- WORK REQUIRED -
Which lines of the data below contain "fills"? Please show them all.

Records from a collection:
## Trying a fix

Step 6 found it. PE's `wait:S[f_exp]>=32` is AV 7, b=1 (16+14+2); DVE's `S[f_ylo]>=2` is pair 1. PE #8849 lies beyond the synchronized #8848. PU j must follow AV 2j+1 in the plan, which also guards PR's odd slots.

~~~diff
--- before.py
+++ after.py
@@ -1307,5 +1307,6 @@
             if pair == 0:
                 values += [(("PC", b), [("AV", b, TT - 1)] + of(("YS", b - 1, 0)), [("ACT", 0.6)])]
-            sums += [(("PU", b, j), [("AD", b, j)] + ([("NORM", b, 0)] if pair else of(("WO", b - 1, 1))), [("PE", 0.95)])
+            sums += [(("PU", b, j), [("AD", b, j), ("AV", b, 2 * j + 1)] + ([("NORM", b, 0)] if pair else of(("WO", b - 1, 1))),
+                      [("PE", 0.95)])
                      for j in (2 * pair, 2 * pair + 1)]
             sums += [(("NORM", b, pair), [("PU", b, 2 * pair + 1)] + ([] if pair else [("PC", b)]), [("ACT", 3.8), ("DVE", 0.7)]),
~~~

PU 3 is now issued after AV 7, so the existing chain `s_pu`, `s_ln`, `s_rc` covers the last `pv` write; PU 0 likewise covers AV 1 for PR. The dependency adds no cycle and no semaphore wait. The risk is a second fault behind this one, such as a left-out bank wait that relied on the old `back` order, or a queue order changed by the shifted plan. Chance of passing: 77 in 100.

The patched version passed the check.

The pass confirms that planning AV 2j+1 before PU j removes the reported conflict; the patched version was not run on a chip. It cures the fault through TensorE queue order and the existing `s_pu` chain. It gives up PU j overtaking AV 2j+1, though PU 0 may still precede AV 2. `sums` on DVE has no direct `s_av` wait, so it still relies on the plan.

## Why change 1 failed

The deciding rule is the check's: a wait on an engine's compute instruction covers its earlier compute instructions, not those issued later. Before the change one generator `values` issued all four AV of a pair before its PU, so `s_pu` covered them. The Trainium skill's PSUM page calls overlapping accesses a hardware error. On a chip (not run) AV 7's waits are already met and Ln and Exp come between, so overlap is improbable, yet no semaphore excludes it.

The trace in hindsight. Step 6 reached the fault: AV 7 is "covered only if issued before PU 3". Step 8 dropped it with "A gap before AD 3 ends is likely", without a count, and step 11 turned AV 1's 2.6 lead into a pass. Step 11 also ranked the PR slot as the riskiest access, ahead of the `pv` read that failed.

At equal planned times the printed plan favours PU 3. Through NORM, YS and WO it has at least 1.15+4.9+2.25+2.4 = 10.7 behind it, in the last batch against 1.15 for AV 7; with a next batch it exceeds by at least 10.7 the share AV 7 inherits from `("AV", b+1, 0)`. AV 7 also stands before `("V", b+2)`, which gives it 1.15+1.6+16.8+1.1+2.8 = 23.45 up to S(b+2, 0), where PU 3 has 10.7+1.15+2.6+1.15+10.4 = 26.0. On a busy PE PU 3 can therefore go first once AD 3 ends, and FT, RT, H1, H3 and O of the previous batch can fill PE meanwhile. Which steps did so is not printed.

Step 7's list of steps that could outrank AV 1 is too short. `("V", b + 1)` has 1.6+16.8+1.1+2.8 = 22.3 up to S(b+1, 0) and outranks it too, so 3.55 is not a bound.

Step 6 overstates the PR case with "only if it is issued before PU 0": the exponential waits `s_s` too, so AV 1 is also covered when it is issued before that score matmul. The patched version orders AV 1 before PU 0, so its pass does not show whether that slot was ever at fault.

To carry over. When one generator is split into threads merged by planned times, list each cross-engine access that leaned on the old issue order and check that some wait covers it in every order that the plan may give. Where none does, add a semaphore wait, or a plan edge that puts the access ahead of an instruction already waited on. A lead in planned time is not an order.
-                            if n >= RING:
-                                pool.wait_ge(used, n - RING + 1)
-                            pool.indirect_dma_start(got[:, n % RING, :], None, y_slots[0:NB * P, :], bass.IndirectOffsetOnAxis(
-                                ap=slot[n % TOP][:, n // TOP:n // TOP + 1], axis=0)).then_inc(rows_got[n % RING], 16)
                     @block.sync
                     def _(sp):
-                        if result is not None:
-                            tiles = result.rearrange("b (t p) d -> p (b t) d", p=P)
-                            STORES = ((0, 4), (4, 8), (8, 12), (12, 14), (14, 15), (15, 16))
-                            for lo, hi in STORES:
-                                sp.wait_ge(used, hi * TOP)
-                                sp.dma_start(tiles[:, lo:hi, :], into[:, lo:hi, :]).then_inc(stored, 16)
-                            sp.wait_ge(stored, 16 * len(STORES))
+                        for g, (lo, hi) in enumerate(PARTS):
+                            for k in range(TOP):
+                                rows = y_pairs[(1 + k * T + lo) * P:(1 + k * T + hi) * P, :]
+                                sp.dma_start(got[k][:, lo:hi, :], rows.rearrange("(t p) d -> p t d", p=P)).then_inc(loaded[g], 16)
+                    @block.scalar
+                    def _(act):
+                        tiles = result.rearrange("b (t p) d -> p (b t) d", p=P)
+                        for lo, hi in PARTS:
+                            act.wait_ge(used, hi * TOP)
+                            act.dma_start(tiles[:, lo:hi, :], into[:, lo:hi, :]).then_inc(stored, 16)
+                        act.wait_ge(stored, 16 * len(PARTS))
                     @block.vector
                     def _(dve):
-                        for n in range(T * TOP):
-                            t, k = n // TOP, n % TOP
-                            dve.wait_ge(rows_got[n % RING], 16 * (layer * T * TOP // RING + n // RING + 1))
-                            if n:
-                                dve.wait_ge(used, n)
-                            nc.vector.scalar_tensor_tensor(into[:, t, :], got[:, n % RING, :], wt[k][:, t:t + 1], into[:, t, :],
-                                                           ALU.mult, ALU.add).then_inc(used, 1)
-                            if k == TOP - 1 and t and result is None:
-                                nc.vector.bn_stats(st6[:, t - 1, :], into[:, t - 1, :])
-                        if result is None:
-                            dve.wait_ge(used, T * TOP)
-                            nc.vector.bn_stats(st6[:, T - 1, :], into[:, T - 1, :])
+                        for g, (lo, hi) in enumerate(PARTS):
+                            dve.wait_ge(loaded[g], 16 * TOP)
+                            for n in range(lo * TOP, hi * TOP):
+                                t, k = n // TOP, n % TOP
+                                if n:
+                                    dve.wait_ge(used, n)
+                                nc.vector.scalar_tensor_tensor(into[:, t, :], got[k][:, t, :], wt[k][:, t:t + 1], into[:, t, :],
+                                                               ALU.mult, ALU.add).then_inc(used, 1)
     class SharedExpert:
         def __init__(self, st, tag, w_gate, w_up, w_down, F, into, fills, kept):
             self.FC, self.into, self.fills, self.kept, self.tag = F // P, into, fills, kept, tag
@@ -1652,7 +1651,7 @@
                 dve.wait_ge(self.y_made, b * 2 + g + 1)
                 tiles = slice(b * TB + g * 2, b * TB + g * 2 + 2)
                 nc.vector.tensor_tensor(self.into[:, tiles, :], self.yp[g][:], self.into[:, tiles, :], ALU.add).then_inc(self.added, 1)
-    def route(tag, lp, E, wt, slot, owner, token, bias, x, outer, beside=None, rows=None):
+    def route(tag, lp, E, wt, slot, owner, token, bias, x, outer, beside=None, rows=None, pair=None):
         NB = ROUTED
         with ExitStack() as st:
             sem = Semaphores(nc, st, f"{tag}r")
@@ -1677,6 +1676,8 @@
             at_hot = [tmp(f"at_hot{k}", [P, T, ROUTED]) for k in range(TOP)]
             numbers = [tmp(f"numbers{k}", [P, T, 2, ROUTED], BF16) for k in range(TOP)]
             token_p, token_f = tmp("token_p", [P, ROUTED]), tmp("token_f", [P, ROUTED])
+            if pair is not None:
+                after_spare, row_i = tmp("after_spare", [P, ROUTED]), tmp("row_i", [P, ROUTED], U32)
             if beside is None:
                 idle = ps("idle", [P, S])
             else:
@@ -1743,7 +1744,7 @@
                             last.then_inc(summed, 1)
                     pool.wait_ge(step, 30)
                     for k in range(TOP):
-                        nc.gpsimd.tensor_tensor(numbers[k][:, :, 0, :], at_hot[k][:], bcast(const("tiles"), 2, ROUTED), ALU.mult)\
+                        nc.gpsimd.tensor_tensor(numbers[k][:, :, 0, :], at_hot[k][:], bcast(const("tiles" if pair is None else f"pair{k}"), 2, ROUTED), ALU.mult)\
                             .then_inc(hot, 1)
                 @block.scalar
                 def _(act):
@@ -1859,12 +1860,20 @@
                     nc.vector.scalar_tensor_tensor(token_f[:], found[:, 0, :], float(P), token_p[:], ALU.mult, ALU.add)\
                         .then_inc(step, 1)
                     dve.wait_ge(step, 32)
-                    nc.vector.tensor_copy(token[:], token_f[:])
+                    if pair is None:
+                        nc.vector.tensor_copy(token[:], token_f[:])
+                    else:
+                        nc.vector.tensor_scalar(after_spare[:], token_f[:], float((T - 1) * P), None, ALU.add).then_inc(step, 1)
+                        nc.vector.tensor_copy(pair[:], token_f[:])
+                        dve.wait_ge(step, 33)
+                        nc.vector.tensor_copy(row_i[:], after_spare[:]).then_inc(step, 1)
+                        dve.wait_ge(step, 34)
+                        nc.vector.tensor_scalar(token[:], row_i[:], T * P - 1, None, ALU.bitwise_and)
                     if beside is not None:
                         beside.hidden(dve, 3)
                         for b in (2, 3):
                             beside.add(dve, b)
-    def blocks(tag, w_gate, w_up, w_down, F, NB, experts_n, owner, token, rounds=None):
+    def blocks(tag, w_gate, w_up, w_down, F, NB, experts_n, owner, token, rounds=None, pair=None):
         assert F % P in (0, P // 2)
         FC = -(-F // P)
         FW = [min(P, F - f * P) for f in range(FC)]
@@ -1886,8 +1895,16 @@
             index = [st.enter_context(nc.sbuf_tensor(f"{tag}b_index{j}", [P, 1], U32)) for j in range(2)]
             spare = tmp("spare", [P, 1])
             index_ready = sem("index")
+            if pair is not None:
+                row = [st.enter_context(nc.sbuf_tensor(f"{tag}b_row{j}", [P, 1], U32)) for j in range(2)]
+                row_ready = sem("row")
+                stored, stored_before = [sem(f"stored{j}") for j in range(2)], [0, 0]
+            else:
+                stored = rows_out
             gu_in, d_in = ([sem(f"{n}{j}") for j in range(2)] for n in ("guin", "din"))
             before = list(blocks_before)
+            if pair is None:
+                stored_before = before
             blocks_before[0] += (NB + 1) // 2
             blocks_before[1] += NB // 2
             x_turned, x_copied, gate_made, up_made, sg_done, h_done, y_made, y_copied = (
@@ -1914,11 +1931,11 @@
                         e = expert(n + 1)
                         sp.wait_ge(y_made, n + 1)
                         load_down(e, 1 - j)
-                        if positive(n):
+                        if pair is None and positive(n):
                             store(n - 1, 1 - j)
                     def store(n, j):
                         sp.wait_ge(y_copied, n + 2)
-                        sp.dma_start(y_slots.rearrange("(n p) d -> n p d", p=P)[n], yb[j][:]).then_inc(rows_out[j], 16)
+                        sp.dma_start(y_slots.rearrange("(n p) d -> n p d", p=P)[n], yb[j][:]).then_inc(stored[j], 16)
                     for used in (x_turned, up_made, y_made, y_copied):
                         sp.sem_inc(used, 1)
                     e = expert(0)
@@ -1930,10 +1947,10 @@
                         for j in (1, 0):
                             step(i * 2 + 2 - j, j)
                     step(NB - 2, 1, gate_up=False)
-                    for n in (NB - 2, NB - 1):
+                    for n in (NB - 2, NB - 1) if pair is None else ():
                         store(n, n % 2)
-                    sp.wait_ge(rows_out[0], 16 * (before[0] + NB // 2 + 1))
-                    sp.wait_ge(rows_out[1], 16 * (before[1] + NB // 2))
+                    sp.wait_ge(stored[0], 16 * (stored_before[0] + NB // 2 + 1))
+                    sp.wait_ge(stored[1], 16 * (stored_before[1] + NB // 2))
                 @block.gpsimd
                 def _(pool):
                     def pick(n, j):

- ANSWER -
         def __init__(self, st, tag, w_gate, w_up, w_down, F, into, fills, kept):
             self.FC, self.into, self.fills, self.kept, self.tag = F // P, into, fills, kept, tag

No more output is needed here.